--- What needs to be done ---
Starting at the line with "f, :, :].bitcast(F32), ALU.subtract).then_inc(g_split, 1)" and going on through the line with "need(dve, acc_added, u)", reproduce each line in the records below exactly and nothing more.

Stored items from a collection
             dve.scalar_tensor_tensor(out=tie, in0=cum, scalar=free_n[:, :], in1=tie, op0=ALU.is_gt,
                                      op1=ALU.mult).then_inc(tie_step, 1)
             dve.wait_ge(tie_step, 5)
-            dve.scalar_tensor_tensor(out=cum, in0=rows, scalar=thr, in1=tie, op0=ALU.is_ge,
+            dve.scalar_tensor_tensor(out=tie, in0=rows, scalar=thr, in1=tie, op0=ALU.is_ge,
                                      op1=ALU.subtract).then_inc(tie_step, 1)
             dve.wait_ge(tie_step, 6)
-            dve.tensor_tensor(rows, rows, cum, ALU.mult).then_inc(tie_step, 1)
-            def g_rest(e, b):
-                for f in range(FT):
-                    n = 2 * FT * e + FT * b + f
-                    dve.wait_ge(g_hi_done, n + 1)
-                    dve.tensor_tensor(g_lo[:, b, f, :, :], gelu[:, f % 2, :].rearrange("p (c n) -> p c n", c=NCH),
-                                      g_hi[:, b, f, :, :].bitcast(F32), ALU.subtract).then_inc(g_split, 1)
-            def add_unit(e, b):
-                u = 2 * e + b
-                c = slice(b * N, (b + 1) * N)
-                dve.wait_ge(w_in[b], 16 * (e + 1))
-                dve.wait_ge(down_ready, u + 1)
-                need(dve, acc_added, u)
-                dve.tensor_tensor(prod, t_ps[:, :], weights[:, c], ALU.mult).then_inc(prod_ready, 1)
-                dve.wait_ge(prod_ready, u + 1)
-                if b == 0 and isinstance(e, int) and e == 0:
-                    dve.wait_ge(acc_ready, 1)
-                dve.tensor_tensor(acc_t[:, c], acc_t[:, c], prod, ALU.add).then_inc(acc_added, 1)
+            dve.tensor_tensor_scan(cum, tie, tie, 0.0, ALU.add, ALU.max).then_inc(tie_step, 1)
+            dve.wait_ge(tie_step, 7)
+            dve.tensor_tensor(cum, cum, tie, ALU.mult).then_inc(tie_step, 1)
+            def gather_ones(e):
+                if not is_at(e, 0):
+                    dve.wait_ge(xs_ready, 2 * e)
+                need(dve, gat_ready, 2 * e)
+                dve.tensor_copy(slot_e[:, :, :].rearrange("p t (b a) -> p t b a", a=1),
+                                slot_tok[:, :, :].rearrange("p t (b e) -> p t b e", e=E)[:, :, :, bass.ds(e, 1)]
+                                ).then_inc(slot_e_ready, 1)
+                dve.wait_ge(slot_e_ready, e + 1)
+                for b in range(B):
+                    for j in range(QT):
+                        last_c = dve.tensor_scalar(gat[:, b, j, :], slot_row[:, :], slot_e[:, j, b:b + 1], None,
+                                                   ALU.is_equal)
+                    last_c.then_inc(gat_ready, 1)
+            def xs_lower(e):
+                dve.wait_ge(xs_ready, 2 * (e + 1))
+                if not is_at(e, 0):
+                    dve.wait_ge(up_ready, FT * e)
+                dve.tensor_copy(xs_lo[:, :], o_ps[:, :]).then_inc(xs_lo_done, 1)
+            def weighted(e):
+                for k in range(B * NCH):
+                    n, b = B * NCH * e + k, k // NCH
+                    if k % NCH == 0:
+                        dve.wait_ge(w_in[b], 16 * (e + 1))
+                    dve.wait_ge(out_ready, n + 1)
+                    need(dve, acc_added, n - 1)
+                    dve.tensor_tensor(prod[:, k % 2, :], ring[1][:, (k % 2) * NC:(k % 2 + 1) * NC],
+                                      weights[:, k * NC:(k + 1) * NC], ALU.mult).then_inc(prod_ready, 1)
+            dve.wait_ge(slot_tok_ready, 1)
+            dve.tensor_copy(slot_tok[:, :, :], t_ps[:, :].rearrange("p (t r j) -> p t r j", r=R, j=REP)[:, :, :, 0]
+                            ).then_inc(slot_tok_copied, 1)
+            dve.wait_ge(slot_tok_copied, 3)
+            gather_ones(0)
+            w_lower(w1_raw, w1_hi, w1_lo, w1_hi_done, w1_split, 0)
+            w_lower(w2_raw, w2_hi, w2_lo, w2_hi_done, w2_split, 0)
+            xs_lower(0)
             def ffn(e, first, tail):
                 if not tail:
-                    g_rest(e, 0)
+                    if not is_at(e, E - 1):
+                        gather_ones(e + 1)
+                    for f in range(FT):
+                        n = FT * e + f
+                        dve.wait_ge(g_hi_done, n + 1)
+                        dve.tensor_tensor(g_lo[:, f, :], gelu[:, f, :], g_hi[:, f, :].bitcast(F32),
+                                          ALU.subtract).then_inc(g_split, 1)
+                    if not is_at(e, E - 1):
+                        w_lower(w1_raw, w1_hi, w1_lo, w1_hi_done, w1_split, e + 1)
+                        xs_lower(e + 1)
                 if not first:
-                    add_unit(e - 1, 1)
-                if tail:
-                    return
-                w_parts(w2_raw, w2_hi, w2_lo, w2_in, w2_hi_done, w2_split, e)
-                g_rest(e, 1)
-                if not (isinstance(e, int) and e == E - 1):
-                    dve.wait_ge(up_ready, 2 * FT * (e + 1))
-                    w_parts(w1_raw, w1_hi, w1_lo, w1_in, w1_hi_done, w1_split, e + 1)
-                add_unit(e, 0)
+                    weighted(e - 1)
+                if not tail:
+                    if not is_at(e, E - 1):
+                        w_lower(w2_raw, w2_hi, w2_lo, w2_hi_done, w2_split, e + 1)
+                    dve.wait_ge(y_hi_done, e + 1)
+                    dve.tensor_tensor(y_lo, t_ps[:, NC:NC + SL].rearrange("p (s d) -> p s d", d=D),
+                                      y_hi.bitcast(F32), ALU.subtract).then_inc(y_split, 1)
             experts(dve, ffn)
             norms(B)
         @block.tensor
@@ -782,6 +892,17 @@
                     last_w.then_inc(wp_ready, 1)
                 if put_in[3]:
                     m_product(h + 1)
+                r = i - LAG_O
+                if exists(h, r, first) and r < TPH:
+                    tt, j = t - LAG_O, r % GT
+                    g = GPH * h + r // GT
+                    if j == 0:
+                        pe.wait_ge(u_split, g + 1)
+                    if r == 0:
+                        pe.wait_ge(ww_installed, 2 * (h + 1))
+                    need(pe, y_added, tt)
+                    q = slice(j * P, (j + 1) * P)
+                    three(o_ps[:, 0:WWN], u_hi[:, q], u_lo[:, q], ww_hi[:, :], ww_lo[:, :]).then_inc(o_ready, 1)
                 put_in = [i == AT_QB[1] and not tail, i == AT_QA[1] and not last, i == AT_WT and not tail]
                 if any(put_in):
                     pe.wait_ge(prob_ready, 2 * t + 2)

--- Completed exercise ---
-                                      g_hi[:, b, f, :, :].bitcast(F32), ALU.subtract).then_inc(g_split, 1)
-            def add_unit(e, b):
-                u = 2 * e + b
-                c = slice(b * N, (b + 1) * N)
-                dve.wait_ge(w_in[b], 16 * (e + 1))
-                dve.wait_ge(down_ready, u + 1)
-                need(dve, acc_added, u)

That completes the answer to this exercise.